# MLB game-by-game simulation — simulate & compare to actual

**CourtEdge MLB DK Lineup Lab** (`/mlb-dk-lineup-lab.html`) has a green **Game-by-game simulation** card directly under **Team stack ranks** (sticky on scroll). Use it to sanity-check Vegas totals and away-win rates before building stacks; after games finish, compare sim μ to real total runs.

## 5-step flow (slate day → compare tonight)

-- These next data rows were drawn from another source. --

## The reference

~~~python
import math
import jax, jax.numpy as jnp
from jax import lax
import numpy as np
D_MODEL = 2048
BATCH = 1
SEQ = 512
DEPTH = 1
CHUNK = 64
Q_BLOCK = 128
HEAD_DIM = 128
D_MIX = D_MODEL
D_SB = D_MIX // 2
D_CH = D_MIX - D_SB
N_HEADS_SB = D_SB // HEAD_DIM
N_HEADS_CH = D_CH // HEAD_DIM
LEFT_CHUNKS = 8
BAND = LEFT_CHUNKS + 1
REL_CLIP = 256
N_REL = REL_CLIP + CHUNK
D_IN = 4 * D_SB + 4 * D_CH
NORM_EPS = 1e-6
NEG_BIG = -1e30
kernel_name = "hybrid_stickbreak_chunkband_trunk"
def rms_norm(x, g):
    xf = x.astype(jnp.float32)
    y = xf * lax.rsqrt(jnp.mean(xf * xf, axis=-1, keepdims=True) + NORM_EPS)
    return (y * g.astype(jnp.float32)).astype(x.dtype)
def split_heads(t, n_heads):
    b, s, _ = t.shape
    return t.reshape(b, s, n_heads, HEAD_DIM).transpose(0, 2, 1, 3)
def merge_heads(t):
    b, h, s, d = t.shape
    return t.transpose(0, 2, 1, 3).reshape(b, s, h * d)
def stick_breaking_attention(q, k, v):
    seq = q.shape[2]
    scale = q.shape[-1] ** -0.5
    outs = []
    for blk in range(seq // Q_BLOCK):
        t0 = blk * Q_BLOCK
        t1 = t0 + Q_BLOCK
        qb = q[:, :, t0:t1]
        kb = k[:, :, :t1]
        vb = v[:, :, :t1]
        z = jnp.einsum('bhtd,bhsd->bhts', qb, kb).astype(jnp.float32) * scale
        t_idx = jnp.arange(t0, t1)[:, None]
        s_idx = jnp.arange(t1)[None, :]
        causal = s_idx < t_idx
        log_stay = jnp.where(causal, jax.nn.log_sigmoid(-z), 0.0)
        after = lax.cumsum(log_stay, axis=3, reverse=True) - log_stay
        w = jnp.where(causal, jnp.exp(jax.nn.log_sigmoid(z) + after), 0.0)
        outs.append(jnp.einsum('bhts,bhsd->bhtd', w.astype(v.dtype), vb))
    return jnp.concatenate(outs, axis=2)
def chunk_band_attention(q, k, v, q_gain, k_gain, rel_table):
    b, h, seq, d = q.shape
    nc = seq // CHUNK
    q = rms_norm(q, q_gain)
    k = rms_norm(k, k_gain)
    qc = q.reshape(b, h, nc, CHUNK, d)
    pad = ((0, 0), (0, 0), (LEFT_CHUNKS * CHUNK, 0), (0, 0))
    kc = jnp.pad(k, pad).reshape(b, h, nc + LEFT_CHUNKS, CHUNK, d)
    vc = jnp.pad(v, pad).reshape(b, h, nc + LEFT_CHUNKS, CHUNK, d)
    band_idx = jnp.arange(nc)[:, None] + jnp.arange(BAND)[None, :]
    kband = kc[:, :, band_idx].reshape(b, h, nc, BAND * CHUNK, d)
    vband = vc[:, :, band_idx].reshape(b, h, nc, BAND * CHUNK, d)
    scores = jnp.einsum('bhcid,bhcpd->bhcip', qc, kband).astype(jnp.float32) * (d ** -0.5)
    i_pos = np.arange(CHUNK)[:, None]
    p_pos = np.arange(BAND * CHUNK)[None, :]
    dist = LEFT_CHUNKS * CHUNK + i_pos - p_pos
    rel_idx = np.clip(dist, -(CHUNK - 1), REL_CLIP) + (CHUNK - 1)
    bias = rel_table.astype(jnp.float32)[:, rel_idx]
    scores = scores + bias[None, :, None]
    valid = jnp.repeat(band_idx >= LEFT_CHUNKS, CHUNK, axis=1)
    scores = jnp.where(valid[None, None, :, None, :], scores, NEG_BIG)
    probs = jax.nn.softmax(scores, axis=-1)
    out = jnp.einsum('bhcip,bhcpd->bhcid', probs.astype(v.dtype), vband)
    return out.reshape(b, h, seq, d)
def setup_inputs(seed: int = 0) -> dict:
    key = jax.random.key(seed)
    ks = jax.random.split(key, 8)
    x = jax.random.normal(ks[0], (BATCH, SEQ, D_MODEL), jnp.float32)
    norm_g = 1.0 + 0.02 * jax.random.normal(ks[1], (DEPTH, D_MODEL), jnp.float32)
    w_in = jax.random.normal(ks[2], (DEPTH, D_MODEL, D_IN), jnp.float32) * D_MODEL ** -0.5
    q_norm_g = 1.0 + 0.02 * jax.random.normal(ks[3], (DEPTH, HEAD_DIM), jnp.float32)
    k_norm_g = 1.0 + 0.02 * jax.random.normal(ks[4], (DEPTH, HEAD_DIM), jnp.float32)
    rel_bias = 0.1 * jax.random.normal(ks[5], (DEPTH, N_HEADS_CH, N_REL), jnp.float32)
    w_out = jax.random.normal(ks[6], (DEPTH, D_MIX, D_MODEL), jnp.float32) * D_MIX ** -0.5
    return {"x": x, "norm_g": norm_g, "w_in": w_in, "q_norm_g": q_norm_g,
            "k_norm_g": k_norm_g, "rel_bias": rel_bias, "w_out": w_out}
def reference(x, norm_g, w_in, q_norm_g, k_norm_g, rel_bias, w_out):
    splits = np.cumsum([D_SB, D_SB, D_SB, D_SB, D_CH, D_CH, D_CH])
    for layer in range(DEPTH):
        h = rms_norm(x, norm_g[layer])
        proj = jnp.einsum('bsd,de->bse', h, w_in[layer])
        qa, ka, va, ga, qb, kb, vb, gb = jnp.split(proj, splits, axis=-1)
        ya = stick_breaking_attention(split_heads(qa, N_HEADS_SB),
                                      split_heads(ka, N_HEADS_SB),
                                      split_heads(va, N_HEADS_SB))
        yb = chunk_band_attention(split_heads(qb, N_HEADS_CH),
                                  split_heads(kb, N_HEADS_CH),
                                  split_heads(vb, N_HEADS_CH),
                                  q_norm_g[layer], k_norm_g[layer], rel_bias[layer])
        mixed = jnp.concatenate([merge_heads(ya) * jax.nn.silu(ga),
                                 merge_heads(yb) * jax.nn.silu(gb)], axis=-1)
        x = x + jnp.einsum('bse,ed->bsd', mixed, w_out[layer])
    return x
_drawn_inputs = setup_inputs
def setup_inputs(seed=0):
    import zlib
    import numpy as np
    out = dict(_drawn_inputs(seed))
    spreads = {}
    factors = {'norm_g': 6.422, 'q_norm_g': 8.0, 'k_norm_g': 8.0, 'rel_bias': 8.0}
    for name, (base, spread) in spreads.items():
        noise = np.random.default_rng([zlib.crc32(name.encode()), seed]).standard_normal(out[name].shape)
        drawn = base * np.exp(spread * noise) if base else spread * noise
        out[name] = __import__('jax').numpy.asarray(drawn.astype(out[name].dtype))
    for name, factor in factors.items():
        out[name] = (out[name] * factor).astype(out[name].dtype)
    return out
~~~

1. **Open the lab** — `/mlb-dk-lineup-lab.html`. Scroll to **Game-by-game simulation** (or jump to `#game-by-game-sim`).
2. **Load slate** — default `data/mlb-dk-slate.json`. Confirm the **Slate:** banner shows today’s date (ET). If **Stale slate** appears, run `node scripts/build-mlb-dk-slate.mjs`, deploy, **Reload slate**.
3. **Run sims** — set **Sims per game** (500–2000, default 1000). Click **Sim all games** or **Sim** on one row. Table columns: **Matchup · O/U · Spread · Sim μ · Away win% · Lean · Actual · Error**.
4. **After games finish** — paste or upload final total runs:
   - Per game on slate: `"actual_runs": 11` on the `games[]` object
   - Slate map: `"game_results": { "NYY@BOS": { "actual_runs": 11 } }` or `"game_results": { "g1": 9 }`
   - Merge array: `"games": [{ "game_id": "g1", "actual_runs": 9 }]`
   Click **Upload JSON** or paste into the box, then **Apply game results**. Re-run sim if you want fresh μ; **Error** and MAE/bias update from applied actuals either way.
5. **Rank edges** — sort **By O/U edge** (largest |μ − line|), **By upset edge** (sim away win% vs Vegas implied), or **By matchup**. Green row = closest to sim μ when actuals exist; top edge row highlighted when sorted by O/U.

## JSON example (minimal)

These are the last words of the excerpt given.